The very best kids books

very best kids books

For the final day of this month book series I looked through all posts and picked the books that got most entries! Like the best of the best…
You probably have at least one of those in your house :)

I hope you enjoyed this series, I definitely put some books on my list and a big thank you to everyone who participated and everyone who came over to discover new and old favourites!

1. The Very Hungry Caterpillar
THE all-time classic picture book, from generation to generation, sold somewhere in the world every 30 seconds! Have you shared it with a child or grandchild in your life?

2. I Want My Hat Back
A New York Times Best Illustrated Children’s Book of 2011!
A picture-book delight by a rising talent tells a cumulative tale with a mischievous twist.

3.  An awesome book
Based on the simple concept of dreaming big, An Awesome Book! is the inspiring debut work of Los Angeles writer/artist Dallas Clayton. Written in the vein of classic imaginative tales, it is a sure hit for all generations, young and old.

4. Oliver Jeffers
Jeffers’s picture books are wonderfully accessible. They explore themes of friendship, loneliness, independence and imagination. He has written and illustrated, or “made”, as he prefers to put it, five hugely successful picture books.
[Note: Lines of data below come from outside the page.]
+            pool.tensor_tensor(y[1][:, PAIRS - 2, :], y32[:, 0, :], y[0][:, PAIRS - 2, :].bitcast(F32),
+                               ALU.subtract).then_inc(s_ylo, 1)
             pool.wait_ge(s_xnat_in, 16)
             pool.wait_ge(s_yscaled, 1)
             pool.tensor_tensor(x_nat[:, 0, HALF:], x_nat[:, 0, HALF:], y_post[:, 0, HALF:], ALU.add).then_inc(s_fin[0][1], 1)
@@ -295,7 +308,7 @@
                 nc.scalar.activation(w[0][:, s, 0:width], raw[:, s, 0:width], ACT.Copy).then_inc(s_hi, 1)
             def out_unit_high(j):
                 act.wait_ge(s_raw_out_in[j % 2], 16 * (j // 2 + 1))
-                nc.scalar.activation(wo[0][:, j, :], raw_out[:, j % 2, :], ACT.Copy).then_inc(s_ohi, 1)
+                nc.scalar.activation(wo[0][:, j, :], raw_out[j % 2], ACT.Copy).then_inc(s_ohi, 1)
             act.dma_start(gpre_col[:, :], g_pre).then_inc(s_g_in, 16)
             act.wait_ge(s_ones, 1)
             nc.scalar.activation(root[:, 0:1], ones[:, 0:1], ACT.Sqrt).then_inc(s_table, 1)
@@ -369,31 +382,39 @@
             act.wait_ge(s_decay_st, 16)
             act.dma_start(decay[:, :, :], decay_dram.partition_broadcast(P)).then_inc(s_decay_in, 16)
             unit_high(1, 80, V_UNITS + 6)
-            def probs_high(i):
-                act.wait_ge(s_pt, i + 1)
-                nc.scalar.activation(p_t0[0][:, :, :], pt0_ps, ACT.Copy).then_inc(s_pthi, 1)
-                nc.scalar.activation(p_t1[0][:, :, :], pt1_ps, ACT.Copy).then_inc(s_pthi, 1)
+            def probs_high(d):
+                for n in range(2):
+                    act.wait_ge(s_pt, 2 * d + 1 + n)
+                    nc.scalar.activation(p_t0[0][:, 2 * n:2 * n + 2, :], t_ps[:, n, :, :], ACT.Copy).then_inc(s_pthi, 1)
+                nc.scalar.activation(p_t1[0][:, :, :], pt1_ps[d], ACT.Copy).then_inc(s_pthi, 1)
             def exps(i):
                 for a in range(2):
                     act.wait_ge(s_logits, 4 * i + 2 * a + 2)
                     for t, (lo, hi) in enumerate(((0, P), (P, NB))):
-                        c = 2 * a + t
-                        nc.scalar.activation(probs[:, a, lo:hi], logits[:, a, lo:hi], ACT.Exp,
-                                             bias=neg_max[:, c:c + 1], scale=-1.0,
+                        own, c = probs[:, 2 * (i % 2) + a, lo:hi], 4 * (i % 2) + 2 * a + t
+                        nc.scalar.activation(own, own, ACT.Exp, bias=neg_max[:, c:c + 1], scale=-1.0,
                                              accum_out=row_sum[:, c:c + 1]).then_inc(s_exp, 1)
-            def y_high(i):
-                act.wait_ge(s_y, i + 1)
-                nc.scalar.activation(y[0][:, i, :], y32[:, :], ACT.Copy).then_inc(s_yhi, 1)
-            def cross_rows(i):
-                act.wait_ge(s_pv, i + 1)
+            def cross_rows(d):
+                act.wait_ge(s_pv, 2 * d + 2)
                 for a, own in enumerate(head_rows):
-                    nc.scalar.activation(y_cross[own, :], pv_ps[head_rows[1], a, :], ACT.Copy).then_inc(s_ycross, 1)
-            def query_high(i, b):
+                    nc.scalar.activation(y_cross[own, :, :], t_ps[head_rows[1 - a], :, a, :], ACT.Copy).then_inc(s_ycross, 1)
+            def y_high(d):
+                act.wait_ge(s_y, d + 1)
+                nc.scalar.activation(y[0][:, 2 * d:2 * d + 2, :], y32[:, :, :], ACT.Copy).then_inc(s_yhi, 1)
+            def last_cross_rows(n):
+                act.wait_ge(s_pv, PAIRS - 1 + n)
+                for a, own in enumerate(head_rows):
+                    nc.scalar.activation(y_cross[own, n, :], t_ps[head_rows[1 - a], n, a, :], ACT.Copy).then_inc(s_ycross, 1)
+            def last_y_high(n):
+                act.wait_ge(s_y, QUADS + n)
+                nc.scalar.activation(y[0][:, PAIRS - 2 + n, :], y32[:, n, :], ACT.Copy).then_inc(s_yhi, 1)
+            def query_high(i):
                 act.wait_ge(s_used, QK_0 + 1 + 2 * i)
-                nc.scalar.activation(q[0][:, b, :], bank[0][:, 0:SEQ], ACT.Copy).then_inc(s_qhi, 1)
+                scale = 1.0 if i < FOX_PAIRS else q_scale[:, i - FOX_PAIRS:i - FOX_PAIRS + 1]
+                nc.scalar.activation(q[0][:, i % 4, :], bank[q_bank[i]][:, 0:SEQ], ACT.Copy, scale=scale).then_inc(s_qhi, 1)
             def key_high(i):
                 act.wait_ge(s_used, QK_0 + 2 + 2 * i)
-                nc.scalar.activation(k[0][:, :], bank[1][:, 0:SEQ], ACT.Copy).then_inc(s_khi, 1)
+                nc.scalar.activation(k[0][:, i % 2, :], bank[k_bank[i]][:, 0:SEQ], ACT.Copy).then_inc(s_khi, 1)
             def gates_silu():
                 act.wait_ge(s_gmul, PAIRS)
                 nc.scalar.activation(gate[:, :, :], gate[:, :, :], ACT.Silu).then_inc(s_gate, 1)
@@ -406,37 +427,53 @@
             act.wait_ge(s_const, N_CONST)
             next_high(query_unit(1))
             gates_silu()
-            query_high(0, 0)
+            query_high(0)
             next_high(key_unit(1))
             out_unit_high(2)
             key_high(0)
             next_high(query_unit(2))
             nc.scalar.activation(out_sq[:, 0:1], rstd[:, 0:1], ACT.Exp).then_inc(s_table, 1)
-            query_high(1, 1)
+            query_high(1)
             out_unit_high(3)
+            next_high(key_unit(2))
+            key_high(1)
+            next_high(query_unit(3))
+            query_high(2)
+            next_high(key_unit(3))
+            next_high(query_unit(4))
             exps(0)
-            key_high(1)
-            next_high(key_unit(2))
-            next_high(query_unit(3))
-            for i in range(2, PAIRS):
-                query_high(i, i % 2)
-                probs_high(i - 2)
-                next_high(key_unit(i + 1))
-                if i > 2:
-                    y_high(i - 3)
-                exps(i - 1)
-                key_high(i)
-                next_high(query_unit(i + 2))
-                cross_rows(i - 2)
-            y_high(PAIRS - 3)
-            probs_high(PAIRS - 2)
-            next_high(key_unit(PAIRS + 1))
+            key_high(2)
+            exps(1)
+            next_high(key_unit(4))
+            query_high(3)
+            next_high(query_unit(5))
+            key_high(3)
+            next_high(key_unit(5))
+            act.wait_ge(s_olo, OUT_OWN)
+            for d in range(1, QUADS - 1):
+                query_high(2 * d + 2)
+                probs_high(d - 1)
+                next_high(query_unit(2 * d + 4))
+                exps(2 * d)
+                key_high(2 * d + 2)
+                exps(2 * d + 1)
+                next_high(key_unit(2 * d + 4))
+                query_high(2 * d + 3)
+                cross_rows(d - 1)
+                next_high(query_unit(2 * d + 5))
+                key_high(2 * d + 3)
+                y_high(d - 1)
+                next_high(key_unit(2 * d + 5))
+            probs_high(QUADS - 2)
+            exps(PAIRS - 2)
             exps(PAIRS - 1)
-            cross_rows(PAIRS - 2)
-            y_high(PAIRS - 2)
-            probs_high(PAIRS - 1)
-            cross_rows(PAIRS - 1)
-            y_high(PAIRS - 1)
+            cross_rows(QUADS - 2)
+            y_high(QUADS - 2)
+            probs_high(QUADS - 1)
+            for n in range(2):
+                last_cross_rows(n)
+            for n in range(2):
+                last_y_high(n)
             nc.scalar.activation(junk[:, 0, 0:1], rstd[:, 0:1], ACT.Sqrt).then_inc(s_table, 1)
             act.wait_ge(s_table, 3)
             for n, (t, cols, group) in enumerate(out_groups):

The first three – the “boy books” – feature a small boy who sets off on a series of daunting quests. How to Catch a Star (2004), the first of them, was inspired by a Brer Rabbit story he read as a child. In Lost and Found (2005) the boy heroically rows to the south pole for the sake of an unhappy penguin, and in The Way Back Home (2007) he rescues a young Martian whose spaceship has crashed on the moon.

5. Dr. Seuss
“A person’s a person, no matter how small,” Theodor Seuss Geisel, a.k.a. Dr. Seuss, would say. “Children want the same things we want. To laugh, to be challenged, to be entertained and delighted.”

Brilliant, playful, and always respectful of children, Dr. Seuss charmed his way into the consciousness of four generations of youngsters and parents. In the process, he helped millions of kids learn to read.